Faltan respirou fundo. As palavras dele não eram covardes, autoritárias. Ela sentia a verdadeira emoção que se libertava ao falar, e apostava que todos conseguiam também. Era a solidão. Wilson não tinha essa aura, não tinha essa característica. Um Mago ou Arche-Mago não conseguiria se desprender da sua presença.
O braço direito enfaixado de Orion veio a se levantar. E chamas vermelhas a incendiaram de uma vez. O calor os golpeou com força. Wallace e Tito tocaram seus peitos, assim como os Anciãos e Mestres.
A quantidade de mana que fluía para Orion era extremamente alta. Cada Mago presente usou aquele momento para aumentar a sucção natural, se alimentando da energia densa. Eles se observavam, entendendo que aquelas centenas de Magos estavam ultrapassando seus níveis, expandindo seus núcleos, saindo de Sexto para Sétimo, entrando no domínio dos Arche-Magos.
Alguns como o próprio Mestre Cassiano utilizava da energia para purificar seu sentido, indo além do que estava acostumado a ir. Wilson também, Faltan sentiu que ele estava se aprimorando. A mana que fluía dele era mais límpida, brilhante.

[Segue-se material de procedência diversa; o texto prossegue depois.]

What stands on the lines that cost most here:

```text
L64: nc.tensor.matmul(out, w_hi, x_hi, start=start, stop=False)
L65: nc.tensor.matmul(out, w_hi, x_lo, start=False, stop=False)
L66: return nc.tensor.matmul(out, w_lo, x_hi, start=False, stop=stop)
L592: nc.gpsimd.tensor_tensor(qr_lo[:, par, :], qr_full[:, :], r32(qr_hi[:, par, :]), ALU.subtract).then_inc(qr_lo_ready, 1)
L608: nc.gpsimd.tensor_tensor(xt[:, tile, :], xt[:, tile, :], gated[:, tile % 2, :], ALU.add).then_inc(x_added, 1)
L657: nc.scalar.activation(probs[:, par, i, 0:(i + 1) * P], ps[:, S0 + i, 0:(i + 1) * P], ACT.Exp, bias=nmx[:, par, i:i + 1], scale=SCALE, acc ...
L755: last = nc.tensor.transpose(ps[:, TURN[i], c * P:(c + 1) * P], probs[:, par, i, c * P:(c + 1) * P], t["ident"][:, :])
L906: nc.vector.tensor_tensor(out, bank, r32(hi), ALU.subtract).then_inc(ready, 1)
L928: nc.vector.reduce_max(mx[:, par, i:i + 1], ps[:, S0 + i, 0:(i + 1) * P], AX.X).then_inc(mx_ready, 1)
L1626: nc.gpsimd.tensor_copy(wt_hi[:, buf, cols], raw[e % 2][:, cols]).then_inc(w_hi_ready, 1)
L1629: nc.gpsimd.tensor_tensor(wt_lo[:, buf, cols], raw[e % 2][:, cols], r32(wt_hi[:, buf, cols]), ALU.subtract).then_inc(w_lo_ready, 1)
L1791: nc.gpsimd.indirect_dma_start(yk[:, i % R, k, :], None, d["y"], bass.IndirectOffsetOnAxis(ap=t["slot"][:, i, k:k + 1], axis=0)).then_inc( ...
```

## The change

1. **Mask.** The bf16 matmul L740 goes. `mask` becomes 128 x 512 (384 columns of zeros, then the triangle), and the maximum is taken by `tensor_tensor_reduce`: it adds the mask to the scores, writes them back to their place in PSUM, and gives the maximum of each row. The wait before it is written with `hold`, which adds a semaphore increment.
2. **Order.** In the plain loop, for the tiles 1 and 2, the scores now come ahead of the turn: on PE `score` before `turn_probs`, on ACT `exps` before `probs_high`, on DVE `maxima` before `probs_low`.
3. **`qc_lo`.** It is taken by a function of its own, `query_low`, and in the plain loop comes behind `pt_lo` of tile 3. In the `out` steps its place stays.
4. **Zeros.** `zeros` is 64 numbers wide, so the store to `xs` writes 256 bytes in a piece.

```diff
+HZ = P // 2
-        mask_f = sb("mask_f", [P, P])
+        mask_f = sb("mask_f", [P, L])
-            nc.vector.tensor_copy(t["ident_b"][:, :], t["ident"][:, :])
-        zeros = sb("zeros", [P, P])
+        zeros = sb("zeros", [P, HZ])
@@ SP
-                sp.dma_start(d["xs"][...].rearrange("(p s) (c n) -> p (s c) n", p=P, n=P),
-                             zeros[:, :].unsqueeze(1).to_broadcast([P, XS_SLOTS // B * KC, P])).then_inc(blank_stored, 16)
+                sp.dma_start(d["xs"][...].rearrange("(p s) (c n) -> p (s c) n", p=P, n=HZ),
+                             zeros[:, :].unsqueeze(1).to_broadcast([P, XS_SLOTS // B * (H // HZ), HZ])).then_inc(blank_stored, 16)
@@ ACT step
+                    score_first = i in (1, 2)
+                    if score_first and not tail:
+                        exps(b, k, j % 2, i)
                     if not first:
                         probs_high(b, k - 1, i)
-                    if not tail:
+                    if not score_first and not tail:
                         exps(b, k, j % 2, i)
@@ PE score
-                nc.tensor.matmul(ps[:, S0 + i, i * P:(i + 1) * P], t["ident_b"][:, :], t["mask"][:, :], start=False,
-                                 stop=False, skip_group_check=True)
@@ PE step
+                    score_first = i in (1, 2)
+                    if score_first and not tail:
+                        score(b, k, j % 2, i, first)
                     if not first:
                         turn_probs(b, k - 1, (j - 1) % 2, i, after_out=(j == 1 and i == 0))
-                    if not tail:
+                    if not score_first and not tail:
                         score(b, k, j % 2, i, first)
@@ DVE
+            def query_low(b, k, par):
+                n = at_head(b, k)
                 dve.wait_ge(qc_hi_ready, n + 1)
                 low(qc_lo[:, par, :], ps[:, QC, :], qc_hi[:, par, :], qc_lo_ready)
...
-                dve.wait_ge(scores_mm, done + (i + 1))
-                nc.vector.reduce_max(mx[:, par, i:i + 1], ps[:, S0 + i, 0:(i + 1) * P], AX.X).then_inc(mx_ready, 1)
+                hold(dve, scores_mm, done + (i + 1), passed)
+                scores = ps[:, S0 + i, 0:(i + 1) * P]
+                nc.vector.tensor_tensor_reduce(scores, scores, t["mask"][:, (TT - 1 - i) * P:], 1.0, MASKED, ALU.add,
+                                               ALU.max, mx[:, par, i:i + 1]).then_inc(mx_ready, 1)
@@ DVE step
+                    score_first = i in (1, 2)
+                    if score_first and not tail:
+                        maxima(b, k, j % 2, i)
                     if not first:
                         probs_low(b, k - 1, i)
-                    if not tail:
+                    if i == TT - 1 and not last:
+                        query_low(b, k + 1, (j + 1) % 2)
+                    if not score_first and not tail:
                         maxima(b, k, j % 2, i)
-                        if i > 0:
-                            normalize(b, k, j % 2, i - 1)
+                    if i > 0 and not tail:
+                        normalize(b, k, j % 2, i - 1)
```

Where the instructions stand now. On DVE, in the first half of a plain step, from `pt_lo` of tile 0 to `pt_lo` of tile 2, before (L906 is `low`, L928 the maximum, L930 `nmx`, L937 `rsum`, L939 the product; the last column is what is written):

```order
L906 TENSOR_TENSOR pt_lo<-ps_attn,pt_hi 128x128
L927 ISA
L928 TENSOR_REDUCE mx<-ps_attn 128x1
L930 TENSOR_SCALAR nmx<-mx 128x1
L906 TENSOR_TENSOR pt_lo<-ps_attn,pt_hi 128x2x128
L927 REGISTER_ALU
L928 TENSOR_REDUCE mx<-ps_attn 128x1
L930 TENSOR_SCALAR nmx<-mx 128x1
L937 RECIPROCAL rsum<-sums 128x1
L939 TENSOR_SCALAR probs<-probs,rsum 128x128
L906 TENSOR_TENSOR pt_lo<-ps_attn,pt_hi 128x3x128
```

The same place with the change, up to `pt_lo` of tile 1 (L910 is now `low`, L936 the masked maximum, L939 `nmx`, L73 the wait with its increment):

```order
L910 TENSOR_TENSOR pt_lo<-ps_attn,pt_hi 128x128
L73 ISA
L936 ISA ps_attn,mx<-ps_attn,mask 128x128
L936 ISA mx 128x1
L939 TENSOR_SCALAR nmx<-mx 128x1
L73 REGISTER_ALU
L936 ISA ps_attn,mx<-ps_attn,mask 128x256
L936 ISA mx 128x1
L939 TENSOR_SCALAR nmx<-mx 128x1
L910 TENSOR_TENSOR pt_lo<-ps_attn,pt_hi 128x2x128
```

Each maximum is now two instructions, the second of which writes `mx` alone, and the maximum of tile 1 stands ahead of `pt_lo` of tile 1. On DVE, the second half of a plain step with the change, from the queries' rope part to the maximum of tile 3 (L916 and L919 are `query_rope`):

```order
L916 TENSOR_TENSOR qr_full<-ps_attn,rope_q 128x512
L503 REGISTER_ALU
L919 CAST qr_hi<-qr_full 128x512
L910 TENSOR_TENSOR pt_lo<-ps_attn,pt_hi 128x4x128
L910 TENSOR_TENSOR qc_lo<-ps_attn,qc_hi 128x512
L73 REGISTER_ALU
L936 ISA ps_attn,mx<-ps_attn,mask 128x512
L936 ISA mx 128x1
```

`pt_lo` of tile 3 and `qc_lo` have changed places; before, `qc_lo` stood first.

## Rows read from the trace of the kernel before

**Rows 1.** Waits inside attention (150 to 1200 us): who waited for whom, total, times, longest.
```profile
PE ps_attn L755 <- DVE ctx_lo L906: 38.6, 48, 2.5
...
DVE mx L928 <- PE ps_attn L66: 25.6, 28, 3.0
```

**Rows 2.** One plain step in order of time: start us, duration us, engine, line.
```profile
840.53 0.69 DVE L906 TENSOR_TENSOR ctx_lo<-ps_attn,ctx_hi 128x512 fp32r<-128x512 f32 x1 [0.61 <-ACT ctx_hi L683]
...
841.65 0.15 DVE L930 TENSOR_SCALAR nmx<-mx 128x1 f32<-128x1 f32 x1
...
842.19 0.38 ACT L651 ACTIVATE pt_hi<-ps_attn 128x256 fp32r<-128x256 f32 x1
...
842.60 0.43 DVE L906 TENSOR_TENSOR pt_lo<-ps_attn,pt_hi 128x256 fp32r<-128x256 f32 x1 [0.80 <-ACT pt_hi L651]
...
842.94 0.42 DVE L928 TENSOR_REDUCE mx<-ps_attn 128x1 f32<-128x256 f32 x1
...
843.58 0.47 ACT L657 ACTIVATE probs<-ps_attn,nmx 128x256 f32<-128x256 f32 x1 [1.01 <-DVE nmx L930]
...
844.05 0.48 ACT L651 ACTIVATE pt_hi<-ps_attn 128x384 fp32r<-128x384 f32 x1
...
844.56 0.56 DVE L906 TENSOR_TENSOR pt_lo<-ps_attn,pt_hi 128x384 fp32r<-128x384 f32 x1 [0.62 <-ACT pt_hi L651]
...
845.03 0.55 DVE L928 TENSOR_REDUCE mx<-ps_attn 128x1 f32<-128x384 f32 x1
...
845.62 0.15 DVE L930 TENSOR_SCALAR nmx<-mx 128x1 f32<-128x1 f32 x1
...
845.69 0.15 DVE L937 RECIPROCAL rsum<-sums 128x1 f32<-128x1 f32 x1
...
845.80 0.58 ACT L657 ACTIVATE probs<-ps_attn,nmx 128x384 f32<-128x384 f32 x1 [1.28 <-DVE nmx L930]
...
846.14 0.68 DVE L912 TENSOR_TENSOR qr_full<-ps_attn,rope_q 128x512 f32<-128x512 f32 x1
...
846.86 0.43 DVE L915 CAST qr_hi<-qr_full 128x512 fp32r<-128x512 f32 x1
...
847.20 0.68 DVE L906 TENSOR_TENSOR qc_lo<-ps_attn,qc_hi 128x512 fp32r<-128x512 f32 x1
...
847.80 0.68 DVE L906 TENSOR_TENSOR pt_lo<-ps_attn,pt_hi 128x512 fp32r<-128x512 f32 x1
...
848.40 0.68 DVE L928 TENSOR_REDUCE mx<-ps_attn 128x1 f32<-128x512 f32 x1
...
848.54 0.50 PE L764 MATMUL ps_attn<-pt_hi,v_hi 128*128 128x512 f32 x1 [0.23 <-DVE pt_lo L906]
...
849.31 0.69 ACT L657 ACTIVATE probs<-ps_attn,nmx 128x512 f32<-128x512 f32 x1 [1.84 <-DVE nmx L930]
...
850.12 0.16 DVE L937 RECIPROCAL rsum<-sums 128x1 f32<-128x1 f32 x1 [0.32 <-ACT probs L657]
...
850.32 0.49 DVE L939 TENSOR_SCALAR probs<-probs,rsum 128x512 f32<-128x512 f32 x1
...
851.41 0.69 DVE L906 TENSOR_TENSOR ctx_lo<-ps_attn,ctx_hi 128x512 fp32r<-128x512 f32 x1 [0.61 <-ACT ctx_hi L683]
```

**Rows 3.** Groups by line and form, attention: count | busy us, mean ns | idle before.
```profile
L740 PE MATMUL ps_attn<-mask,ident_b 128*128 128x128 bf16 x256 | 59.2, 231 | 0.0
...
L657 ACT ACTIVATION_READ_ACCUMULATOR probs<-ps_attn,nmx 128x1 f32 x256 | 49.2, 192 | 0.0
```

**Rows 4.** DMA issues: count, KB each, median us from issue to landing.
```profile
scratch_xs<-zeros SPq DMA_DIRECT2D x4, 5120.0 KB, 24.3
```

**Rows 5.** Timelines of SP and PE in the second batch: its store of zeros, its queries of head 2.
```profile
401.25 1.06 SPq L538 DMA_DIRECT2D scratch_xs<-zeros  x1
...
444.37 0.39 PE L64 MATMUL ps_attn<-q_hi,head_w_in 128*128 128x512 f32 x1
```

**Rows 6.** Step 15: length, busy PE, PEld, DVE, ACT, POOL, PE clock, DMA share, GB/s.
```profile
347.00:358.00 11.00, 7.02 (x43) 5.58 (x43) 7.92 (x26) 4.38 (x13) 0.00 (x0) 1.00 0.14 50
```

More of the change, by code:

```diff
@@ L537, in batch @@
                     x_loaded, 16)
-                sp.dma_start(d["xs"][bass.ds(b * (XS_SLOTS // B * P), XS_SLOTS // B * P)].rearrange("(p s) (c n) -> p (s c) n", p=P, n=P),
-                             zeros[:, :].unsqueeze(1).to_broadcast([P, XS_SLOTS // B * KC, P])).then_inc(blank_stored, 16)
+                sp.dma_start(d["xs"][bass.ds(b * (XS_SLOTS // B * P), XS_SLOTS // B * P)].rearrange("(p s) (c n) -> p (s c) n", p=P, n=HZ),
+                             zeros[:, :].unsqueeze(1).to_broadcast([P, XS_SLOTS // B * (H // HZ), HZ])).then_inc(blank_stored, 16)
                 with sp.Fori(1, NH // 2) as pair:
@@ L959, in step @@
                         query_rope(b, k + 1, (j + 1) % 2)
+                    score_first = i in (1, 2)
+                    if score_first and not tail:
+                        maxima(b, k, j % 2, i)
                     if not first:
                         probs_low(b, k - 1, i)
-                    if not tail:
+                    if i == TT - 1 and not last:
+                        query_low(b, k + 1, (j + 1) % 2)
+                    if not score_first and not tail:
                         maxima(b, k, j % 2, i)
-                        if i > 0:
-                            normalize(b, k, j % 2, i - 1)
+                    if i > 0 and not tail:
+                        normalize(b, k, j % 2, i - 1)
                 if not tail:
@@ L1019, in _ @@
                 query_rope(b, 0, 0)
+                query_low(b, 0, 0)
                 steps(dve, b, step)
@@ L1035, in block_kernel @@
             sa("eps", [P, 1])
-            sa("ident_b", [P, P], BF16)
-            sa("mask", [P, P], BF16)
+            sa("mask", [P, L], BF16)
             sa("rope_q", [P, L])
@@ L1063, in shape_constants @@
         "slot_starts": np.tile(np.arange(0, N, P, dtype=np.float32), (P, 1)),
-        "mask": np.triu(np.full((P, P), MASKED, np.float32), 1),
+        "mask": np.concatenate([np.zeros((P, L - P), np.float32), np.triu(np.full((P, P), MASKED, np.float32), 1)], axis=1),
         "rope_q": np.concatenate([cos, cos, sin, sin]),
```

Isso tudo por conta de Orion Baker.
— Lá fora, eles temem os Baker – disse com leveza. — Nós seremos mais rápidos, mais letais e mais precisos. Para tomar Archeboom, para tomar a Travessia novamente. Para tirar os Sacerdotes das rotas mais preciosas. Para isso, seremos capazes de dialogar com Elfos e Anões. Seremos velozes, seremos frios.
A chama congelou rapidamente ao redor dos braços. O gelo escureceu, transformando-se em placas de pedra. E depois, a pedra se transformou em areia, caindo lentamente. Ao tocar o solo, mudou para uma poça de água.
Orion pisou na poça e ela se ergueu em fragmentos brilhantes e escuros. Arrastou a mão por cima deles, eletrificando-os. Não era mais Arcanismo Comum, aquilo era Natureza Arcana.
— Se os Baker não podem usar Arcanismo Comum, faremos isso do jeito que as Tribos massacradas, pelas criaturas perseguidas, por aqueles que foram chamados de monstros. Nos transformaremos naqueles que mudam as regras, mas permanecem dentro da Lei. É isso que eles querem, então faremos isso.
Uma onda de energia ressoou dele para os Baker. Aqueles de pé não suportaram a pressão e voltaram a ficar de joelhos. Faltan pensou que todos eles estavam fadados a cair, mas os dois braços de Orion, Wallace e Tito, Martin Crons, Heivor Lobo tremularam, mas não cederam.
Mestre Cassiano tinha sua espada na frente do peito, de olhos fechados e respirando pesadamente.
— Nenhuma família no continente consegue usar Natureza Arcana – disse Wilson baixinho. — Mais de duas mil pessoas podendo usar, e não só eles. — Ao esticar a mão, os fios elétricos se esticavam facilmente. — Cada um aqui recebeu uma parcela do que ele sabe, senhora. Isso mudaria o continente por completo. Tudo o que a gente segue pode mudar.
Se tudo podia mudar, então ela seguiria o que seu pai acreditava.